[Provided data Boundary: Start]

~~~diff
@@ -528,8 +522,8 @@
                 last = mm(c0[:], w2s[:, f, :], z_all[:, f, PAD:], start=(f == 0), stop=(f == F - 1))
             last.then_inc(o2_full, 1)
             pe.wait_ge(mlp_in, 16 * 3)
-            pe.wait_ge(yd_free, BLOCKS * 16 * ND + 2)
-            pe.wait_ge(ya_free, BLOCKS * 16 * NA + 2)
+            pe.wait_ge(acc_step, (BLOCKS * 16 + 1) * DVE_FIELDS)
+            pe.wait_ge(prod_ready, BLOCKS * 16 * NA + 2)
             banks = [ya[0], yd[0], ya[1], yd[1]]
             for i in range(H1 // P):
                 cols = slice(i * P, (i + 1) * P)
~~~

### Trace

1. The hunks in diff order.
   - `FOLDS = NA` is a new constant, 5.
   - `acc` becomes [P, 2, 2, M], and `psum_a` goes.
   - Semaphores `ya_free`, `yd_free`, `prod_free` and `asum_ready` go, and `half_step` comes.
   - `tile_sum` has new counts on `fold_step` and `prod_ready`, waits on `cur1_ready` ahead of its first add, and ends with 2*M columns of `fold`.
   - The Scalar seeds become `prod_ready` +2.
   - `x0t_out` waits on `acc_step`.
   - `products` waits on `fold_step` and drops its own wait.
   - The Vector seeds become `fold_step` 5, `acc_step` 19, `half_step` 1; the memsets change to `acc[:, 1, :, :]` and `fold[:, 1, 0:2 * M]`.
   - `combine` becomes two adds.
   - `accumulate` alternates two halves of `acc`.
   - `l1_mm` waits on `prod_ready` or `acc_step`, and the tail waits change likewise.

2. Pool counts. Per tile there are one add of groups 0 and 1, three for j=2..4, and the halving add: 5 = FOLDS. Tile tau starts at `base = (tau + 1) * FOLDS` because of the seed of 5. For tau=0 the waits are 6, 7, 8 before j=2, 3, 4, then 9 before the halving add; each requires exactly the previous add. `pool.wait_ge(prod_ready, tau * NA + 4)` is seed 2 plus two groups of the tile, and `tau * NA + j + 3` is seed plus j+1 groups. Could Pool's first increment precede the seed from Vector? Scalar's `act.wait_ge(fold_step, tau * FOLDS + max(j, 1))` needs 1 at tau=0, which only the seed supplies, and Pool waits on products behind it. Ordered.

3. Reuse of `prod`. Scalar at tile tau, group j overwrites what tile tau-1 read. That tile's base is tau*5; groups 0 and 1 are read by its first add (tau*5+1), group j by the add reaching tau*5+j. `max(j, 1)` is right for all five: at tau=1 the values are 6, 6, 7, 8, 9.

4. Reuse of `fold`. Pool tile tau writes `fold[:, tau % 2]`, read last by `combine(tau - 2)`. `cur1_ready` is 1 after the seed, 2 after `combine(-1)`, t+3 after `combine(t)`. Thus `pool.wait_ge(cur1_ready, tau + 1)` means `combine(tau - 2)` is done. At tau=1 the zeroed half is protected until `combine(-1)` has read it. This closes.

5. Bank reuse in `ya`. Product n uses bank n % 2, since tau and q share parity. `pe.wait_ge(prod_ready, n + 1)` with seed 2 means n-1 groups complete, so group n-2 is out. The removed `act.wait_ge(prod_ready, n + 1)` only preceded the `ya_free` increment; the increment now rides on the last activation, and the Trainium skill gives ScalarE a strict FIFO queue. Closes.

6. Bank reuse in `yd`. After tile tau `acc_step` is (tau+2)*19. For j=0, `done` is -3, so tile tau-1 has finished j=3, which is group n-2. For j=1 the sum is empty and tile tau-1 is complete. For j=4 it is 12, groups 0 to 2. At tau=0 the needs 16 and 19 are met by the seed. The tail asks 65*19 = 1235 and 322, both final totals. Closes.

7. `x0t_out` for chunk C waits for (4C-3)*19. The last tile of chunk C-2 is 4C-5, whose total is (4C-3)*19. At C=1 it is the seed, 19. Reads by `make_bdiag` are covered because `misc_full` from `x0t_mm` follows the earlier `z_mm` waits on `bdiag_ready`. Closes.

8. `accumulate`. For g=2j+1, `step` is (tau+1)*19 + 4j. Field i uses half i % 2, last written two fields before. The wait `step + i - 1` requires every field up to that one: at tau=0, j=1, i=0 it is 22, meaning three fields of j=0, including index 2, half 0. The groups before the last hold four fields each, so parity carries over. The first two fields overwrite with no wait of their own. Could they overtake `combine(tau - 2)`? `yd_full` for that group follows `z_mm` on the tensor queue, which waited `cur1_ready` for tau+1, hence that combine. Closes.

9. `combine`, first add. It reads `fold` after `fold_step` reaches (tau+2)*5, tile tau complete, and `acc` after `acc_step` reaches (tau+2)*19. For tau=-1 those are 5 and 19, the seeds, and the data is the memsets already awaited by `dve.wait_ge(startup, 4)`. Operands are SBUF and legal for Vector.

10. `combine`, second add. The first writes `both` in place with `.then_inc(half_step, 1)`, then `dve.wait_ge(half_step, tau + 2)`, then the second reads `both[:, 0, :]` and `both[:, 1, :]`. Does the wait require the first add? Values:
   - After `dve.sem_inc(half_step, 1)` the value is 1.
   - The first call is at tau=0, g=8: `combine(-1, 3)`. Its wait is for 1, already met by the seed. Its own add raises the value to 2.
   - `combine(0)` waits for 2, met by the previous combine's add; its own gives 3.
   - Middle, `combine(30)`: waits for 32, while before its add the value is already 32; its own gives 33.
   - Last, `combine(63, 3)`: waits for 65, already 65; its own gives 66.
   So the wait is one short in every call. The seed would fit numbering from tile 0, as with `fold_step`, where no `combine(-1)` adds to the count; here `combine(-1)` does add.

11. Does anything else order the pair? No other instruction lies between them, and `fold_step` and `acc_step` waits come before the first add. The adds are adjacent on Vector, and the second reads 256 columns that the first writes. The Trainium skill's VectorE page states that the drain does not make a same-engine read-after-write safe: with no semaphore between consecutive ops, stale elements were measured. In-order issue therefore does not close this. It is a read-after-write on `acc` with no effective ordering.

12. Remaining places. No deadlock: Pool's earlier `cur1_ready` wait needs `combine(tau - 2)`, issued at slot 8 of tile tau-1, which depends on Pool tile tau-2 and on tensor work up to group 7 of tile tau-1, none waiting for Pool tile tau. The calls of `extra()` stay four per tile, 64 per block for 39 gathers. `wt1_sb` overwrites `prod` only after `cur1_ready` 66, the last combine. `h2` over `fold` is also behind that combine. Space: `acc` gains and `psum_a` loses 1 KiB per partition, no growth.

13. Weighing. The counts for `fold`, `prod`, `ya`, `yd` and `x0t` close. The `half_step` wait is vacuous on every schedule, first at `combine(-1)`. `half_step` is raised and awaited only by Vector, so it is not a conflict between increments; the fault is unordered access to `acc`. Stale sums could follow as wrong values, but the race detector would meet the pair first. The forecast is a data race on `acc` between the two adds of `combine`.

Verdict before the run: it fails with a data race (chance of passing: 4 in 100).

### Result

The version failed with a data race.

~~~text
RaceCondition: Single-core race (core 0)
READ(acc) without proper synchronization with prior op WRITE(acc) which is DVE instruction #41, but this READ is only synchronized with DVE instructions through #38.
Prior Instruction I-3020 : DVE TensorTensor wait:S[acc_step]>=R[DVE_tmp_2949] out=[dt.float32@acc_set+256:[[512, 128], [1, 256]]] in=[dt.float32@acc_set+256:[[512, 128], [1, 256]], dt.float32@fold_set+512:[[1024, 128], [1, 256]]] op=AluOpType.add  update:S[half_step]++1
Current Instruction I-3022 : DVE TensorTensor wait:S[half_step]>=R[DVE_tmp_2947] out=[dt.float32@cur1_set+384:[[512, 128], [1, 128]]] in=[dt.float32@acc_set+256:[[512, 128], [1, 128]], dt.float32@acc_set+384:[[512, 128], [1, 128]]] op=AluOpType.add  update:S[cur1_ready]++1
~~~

[Provided data Boundary: End]

What needs to be done:
Return each line from the material that includes the string "parity".

Result:
5. Bank reuse in `ya`. Product n uses bank n % 2, since tau and q share parity. `pe.wait_ge(prod_ready, n + 1)` with seed 2 means n-1 groups complete, so group n-2 is out. The removed `act.wait_ge(prod_ready, n + 1)` only preceded the `ya_free` increment; the increment now rides on the last activation, and the Trainium skill gives ScalarE a strict FIFO queue. Closes.
8. `accumulate`. For g=2j+1, `step` is (tau+1)*19 + 4j. Field i uses half i % 2, last written two fields before. The wait `step + i - 1` requires every field up to that one: at tau=0, j=1, i=0 it is 22, meaning three fields of j=0, including index 2, half 0. The groups before the last hold four fields each, so parity carries over. The first two fields overwrite with no wait of their own. Could they overtake `combine(tau - 2)`? `yd_full` for that group follows `z_mm` on the tensor queue, which waited `cur1_ready` for tau+1, hence that combine. Closes.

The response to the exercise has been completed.